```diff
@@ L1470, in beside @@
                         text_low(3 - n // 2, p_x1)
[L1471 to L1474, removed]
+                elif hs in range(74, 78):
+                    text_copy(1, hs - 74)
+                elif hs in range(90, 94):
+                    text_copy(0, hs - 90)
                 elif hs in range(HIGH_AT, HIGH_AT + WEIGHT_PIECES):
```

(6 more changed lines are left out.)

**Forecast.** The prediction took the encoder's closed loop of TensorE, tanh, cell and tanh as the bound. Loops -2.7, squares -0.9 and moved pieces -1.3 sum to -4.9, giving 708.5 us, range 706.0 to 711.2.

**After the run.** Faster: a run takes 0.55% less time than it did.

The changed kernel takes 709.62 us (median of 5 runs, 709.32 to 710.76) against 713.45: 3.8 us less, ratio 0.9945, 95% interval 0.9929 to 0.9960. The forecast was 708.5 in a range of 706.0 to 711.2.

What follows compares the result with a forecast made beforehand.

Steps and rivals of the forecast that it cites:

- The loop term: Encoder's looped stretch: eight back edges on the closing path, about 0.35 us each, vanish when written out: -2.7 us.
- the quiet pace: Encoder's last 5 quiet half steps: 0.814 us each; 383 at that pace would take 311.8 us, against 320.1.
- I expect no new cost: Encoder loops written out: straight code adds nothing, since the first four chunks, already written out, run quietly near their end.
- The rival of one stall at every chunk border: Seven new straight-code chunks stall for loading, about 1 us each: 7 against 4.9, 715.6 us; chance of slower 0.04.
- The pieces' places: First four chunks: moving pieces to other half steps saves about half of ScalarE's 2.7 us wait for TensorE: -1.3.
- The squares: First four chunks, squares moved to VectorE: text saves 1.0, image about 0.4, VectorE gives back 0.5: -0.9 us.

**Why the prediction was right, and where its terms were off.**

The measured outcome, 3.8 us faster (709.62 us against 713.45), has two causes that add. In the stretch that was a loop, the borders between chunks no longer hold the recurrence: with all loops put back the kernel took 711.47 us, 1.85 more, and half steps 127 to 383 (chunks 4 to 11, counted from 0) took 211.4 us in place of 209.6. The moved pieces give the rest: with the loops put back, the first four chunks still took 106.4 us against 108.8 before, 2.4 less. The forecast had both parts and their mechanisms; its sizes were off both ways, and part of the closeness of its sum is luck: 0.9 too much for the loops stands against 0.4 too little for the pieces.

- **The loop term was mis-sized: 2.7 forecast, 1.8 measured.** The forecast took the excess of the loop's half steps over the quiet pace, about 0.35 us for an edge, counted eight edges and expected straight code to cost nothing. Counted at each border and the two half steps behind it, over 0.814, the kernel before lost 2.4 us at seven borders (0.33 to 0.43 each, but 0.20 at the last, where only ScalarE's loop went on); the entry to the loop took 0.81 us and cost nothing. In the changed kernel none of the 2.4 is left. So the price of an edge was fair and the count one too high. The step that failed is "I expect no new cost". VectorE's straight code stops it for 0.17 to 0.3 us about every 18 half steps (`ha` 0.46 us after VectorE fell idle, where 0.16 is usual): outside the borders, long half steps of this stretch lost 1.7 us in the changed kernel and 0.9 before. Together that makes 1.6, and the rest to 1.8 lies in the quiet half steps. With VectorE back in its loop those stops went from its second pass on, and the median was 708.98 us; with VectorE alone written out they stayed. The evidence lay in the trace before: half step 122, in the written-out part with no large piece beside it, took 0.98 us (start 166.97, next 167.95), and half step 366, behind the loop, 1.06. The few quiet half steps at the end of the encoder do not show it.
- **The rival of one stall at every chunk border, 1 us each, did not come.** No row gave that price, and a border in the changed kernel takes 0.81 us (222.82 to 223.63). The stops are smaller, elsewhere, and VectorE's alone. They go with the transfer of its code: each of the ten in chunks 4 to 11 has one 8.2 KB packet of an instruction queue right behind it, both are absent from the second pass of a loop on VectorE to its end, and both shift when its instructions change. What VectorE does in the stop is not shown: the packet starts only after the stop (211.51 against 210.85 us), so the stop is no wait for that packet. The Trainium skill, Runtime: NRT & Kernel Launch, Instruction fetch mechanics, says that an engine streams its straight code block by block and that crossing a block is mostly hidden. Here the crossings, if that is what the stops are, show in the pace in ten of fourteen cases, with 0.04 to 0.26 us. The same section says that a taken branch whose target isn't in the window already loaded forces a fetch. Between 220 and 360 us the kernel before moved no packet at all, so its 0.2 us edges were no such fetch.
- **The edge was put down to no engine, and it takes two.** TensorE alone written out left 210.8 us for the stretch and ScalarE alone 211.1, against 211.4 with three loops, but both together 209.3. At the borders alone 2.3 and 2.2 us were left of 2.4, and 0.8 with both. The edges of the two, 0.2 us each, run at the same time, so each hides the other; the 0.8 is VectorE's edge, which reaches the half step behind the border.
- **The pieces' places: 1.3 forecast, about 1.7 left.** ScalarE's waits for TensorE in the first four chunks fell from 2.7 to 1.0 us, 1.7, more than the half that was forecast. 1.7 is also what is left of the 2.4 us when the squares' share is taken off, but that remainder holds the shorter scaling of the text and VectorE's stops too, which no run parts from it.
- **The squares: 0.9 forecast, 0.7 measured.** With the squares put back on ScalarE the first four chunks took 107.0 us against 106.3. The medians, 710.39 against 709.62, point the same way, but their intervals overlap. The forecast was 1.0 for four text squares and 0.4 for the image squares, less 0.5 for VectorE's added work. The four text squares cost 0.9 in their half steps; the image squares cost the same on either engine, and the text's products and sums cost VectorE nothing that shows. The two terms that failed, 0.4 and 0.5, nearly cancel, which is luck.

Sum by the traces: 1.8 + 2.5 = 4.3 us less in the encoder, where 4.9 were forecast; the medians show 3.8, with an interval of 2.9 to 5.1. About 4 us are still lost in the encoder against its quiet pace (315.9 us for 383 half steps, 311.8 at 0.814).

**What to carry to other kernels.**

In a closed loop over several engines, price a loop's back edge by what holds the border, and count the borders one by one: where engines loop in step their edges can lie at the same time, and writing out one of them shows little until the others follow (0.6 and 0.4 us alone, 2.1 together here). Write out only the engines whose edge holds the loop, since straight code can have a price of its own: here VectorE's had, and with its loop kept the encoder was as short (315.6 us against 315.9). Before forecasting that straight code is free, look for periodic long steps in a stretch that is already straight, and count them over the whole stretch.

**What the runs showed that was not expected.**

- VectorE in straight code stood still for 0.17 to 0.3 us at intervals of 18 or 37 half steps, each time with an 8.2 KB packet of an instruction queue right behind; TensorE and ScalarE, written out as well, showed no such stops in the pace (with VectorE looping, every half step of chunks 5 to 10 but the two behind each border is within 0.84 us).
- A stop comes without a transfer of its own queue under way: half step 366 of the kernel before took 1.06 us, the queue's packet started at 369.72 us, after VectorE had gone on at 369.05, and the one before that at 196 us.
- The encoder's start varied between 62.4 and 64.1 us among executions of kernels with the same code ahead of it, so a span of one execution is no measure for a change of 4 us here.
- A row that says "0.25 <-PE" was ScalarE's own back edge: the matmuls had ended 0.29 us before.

- - - -

● TASK ITEM
Go through the material above line by line and tally each one holding "terms"; give the tally and nothing else.

● RESULT OF THE TASK
2